Slowdime Records was a record label started in 1996 by Juan Luis Carrera and Amanda MacKaye. The label was originally started, according to a label bio, “with the intent to document the new inclinations and innovations that began to surface within the Washington D.C. independent music scene,” but it eventually came to release records from bands based in cities all over the world. The origin of the label's name is a reversal of the popular aphorism, "A quick nickel is better than a slow dime."

Within a short time, Amanda MacKaye became less involved and John Wall, who was playing in Kerosene 454 at the time, started running the label with Juan.

A number of the label’s releases were “split” releases with another D.C.-centric label, Dischord Records. Slowdime’s releases were catalogued with the initials “SD” and a number.
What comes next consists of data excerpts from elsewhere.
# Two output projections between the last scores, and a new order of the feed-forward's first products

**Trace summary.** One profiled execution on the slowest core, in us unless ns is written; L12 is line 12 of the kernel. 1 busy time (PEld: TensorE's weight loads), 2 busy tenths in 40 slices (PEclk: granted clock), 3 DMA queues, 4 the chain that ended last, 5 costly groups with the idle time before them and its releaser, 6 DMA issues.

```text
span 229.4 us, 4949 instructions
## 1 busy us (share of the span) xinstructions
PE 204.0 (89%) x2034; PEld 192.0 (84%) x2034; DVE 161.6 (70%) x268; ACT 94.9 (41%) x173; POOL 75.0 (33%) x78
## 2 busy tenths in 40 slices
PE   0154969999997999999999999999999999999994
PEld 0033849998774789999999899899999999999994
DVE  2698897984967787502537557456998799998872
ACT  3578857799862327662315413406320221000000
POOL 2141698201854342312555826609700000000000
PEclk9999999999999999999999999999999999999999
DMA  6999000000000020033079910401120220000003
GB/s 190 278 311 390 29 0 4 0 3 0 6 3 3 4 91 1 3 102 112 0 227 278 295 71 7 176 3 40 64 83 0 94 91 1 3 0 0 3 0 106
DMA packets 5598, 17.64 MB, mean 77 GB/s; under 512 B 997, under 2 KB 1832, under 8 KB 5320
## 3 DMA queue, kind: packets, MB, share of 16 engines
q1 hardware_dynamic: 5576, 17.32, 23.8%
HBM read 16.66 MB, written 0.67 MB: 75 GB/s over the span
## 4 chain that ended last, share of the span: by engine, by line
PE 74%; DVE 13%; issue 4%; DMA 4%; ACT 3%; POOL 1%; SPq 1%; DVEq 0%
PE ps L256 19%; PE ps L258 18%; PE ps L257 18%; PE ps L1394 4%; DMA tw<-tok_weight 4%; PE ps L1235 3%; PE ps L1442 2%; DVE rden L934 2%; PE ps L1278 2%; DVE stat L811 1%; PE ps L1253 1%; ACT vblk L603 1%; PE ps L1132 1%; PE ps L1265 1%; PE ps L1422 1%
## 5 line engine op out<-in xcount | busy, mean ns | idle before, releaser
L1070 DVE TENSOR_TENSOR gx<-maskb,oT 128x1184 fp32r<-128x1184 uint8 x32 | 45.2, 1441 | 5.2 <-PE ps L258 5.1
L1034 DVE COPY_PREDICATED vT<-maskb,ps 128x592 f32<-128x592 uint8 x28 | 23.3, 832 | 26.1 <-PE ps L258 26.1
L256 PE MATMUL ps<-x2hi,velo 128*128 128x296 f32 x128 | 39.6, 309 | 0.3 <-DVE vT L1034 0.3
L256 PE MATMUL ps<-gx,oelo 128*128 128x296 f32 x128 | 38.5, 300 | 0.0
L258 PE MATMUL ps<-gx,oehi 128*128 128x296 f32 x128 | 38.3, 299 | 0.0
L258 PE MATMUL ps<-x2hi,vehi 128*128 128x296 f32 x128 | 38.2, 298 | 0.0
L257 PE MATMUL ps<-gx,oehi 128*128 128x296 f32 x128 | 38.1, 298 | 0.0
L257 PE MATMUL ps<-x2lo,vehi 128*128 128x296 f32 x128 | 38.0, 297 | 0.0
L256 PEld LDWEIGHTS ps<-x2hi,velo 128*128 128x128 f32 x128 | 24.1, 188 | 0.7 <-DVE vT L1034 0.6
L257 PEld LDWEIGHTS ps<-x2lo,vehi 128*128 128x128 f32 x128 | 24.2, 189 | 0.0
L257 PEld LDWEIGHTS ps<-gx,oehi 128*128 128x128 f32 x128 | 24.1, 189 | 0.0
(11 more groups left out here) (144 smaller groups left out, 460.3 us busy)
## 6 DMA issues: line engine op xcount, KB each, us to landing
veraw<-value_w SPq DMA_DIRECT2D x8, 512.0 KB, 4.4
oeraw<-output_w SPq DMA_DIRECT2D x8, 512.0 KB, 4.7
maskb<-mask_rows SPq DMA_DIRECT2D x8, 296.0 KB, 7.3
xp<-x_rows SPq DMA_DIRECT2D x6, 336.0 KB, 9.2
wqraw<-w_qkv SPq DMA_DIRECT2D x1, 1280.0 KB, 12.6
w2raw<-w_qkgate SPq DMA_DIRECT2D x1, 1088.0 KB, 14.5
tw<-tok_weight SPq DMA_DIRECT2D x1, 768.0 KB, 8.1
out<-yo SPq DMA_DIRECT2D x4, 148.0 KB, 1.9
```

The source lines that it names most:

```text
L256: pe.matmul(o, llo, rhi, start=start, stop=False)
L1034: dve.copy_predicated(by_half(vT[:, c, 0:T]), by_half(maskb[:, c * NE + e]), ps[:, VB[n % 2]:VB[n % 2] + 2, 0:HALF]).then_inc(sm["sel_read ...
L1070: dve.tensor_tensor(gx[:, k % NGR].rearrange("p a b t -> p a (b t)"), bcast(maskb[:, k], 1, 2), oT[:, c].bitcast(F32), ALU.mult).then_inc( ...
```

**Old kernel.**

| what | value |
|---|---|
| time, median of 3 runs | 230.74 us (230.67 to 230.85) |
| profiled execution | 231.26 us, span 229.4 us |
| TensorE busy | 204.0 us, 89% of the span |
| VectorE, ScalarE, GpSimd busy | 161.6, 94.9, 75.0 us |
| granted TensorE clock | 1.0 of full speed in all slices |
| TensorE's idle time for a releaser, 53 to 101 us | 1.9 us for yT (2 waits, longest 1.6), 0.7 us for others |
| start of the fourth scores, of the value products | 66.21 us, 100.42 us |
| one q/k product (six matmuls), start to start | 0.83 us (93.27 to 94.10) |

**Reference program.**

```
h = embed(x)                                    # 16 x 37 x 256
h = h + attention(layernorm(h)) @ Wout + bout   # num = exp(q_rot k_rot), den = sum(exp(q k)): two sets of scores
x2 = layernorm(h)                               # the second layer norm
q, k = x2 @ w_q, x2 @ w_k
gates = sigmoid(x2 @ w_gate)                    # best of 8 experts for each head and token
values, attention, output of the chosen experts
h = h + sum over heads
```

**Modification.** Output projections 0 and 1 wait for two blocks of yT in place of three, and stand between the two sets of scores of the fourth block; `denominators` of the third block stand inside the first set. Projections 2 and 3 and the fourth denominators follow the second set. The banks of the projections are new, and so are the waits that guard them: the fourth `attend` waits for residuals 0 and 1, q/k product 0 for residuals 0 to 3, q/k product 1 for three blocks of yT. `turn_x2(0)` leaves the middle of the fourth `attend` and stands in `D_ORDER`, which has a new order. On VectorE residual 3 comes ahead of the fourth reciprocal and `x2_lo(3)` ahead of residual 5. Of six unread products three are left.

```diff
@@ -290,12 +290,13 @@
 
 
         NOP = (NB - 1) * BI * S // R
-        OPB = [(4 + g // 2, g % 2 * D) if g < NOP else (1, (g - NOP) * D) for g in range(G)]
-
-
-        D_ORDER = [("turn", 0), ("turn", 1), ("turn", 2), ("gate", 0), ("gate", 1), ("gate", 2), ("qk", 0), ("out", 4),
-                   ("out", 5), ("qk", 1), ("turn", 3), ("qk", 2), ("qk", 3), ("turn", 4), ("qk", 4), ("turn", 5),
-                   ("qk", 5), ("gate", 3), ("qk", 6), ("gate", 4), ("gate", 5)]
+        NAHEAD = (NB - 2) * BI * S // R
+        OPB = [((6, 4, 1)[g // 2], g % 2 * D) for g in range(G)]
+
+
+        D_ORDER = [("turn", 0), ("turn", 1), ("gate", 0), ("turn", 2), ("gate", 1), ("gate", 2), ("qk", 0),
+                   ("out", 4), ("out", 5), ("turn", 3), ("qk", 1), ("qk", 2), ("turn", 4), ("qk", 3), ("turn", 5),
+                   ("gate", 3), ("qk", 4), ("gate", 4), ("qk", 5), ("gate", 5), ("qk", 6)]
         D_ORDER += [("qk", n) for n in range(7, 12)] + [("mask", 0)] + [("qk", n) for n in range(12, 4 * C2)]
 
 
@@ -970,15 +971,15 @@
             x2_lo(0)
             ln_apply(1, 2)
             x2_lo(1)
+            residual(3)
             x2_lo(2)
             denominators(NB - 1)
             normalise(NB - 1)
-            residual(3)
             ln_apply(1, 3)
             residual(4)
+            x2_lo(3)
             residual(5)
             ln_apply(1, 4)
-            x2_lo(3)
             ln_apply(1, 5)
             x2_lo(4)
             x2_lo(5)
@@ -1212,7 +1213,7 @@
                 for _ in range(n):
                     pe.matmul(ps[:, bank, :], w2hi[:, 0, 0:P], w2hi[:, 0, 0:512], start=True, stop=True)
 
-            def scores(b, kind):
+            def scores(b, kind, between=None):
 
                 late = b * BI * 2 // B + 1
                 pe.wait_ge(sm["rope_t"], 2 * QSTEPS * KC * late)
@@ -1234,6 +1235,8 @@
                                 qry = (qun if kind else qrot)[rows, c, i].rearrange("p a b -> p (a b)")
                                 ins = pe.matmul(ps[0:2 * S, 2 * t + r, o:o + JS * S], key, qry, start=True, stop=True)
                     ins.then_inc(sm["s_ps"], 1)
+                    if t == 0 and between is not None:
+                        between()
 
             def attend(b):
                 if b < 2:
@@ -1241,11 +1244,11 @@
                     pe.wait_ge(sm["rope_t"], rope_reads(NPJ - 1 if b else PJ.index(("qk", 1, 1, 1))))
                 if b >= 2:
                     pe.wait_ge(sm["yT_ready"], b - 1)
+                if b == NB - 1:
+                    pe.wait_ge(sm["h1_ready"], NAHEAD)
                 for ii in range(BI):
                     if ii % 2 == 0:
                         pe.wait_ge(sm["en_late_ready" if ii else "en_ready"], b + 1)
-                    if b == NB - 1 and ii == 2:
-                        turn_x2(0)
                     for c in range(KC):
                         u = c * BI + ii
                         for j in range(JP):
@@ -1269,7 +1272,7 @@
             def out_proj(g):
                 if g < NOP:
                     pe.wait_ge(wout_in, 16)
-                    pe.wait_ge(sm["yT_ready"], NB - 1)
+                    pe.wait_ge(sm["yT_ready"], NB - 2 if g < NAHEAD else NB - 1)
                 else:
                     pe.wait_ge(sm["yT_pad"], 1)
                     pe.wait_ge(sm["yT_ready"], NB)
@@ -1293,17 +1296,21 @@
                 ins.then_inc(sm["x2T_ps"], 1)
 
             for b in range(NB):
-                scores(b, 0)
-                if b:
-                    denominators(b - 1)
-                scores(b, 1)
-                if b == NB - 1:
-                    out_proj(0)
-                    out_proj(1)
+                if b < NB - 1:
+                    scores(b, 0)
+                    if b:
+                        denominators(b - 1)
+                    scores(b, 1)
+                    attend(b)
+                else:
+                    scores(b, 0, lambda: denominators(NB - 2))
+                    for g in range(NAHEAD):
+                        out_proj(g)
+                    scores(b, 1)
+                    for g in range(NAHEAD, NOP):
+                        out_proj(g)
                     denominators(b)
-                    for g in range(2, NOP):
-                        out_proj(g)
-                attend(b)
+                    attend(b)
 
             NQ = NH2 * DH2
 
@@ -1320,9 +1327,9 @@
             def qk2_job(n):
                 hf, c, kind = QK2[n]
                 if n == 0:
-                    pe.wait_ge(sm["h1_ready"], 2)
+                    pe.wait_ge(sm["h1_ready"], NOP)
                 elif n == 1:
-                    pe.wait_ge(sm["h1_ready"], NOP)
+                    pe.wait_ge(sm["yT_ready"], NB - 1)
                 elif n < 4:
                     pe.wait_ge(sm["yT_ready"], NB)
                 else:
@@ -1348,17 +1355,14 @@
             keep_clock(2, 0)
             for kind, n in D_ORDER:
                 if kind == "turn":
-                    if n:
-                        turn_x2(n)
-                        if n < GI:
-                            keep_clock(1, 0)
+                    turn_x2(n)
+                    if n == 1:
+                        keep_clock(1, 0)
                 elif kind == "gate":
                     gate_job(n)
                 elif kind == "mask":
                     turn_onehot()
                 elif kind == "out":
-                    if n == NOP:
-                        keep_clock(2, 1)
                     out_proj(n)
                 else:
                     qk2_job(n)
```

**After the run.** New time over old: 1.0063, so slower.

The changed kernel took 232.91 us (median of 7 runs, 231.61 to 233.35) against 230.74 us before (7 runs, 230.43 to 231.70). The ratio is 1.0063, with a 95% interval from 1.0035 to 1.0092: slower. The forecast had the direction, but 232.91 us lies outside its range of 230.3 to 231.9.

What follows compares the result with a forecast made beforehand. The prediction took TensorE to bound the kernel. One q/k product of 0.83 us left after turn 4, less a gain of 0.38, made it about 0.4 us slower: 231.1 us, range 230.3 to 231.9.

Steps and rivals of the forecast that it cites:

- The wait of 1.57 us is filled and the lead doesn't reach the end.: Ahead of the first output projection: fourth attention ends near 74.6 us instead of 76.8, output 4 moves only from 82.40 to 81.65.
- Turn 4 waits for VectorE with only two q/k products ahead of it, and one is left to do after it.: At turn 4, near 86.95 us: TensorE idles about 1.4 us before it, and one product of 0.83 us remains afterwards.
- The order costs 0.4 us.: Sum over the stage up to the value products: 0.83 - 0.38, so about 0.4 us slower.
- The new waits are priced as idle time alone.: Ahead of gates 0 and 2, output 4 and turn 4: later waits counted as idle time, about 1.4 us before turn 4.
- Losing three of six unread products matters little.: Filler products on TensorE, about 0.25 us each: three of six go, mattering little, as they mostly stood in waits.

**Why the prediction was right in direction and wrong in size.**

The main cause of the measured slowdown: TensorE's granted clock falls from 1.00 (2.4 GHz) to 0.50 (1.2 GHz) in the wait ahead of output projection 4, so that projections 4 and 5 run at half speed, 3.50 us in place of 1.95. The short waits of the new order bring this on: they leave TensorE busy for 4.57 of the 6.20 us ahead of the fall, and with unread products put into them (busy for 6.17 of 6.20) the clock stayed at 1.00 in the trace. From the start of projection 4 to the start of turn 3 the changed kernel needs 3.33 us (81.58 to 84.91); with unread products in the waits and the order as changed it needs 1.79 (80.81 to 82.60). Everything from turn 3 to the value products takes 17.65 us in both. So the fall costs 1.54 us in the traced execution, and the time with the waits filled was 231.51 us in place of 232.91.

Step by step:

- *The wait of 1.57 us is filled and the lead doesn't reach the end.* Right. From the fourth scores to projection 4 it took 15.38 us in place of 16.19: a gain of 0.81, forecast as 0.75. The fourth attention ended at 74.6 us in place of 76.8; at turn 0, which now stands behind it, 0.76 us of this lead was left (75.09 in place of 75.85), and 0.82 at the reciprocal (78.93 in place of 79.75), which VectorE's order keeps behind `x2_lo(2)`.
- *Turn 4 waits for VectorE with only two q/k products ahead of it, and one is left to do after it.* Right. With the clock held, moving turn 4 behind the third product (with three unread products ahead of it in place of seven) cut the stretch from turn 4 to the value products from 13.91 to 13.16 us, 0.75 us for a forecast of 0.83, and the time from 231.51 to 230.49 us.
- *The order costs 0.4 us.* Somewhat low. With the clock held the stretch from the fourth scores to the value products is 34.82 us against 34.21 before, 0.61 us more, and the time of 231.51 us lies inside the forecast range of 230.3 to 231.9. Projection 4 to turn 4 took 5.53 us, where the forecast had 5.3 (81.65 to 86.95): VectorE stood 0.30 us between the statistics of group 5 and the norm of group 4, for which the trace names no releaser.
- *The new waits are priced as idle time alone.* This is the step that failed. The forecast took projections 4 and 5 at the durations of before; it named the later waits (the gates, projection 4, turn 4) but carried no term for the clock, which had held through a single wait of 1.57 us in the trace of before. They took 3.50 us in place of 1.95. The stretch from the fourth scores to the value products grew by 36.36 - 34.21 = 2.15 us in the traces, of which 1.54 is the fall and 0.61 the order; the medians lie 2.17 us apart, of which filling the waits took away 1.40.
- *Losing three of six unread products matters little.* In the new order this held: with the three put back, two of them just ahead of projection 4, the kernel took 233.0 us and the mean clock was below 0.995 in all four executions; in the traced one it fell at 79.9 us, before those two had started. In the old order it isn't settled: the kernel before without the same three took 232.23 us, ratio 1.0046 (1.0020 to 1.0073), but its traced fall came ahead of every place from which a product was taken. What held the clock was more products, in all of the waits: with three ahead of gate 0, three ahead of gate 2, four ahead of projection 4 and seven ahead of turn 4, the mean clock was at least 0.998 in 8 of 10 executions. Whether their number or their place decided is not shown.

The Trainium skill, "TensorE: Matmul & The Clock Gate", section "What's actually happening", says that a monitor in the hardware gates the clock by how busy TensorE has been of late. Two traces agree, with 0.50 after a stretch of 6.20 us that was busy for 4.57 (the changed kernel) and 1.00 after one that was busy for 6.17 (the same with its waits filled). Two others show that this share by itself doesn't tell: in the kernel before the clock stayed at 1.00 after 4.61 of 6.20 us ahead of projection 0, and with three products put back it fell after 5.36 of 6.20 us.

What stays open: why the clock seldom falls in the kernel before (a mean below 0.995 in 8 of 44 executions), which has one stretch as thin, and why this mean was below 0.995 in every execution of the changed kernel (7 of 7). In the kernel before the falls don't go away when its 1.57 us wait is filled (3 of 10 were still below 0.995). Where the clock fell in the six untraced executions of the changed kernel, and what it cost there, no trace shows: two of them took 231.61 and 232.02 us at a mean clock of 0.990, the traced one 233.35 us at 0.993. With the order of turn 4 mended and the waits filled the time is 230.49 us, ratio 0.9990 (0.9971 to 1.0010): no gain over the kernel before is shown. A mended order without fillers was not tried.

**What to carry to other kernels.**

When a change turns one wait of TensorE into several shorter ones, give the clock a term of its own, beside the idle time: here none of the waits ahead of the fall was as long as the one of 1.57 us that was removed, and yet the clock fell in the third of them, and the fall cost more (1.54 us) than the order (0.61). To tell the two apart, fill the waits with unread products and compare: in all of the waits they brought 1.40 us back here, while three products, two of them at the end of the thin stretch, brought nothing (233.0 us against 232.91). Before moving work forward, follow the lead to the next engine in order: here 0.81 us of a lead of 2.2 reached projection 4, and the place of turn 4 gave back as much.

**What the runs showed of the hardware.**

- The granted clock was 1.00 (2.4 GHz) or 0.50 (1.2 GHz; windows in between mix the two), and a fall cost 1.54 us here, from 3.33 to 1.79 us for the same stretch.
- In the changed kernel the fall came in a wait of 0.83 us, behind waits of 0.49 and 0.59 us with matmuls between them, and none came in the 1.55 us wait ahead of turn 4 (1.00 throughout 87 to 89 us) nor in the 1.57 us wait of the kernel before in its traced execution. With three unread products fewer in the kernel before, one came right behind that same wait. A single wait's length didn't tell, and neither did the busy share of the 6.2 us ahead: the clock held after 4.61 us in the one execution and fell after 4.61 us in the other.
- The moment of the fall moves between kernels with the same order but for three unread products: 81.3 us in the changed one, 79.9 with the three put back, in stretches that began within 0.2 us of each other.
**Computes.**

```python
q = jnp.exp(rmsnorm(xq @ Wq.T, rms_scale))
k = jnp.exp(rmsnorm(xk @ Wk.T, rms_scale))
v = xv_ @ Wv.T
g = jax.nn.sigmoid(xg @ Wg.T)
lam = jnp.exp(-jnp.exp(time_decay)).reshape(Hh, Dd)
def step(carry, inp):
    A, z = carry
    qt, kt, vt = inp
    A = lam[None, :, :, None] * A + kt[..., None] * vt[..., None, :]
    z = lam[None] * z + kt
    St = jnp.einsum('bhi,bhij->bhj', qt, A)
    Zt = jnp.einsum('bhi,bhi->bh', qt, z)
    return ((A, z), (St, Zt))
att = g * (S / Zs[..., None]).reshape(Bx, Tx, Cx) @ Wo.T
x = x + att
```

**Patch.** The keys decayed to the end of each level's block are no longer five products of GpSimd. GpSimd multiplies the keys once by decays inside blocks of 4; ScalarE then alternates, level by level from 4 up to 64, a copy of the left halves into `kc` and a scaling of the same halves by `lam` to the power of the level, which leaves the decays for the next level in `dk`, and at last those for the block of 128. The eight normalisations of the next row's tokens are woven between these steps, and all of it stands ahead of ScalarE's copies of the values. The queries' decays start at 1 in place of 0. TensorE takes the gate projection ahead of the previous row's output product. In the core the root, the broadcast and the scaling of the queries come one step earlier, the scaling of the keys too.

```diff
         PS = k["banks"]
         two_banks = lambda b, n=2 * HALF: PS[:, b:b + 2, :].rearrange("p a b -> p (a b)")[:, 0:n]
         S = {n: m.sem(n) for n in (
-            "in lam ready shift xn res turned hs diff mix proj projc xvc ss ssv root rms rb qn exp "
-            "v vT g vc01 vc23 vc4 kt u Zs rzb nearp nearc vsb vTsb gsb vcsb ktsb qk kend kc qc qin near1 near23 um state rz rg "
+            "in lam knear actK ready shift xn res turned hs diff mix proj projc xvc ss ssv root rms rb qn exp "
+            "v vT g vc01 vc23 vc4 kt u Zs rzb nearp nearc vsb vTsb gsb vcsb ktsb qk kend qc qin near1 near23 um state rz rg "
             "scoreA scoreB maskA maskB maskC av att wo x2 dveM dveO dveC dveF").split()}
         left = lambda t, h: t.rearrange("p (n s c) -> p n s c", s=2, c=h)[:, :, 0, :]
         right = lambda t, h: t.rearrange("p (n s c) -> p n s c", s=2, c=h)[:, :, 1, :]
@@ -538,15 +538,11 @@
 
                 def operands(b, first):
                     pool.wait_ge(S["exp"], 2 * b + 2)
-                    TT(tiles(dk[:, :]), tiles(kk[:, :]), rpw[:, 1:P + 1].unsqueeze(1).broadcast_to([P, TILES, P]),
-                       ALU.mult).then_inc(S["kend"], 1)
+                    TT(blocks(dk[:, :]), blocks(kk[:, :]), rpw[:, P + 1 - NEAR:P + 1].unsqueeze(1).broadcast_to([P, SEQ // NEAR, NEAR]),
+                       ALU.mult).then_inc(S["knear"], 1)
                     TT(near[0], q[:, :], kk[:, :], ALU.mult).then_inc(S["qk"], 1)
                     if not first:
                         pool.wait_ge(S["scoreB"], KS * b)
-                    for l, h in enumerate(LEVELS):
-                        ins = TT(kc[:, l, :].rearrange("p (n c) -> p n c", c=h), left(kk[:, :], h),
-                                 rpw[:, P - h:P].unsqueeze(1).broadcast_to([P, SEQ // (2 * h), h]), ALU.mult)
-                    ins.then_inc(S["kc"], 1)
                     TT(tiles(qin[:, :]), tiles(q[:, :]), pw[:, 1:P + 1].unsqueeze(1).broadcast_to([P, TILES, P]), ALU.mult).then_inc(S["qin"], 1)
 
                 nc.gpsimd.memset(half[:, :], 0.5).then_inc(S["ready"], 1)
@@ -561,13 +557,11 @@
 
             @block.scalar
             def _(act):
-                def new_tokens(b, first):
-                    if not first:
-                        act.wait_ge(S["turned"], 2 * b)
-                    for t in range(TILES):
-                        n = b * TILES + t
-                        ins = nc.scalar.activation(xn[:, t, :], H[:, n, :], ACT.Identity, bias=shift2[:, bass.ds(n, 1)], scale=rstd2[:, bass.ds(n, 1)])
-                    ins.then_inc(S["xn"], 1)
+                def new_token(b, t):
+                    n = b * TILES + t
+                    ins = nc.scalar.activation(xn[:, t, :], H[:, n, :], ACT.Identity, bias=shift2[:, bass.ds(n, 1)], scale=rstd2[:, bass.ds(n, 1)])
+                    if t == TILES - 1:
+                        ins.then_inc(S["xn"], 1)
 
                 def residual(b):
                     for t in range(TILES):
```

There were 35 Slowdime releases in all, on LP, CD, 12” single, and 7” single formats.

The label’s final release was the album “Music Out of Music” by Bologna, Italy’s Three Second Kiss.

The label’s owners were musicians themselves: Carrera served as the bassist for D.C. punks The Warmers, John Wall played bass in Kerosene 454 and Canyon, and Amanda MacKaye was a member of the Routineers.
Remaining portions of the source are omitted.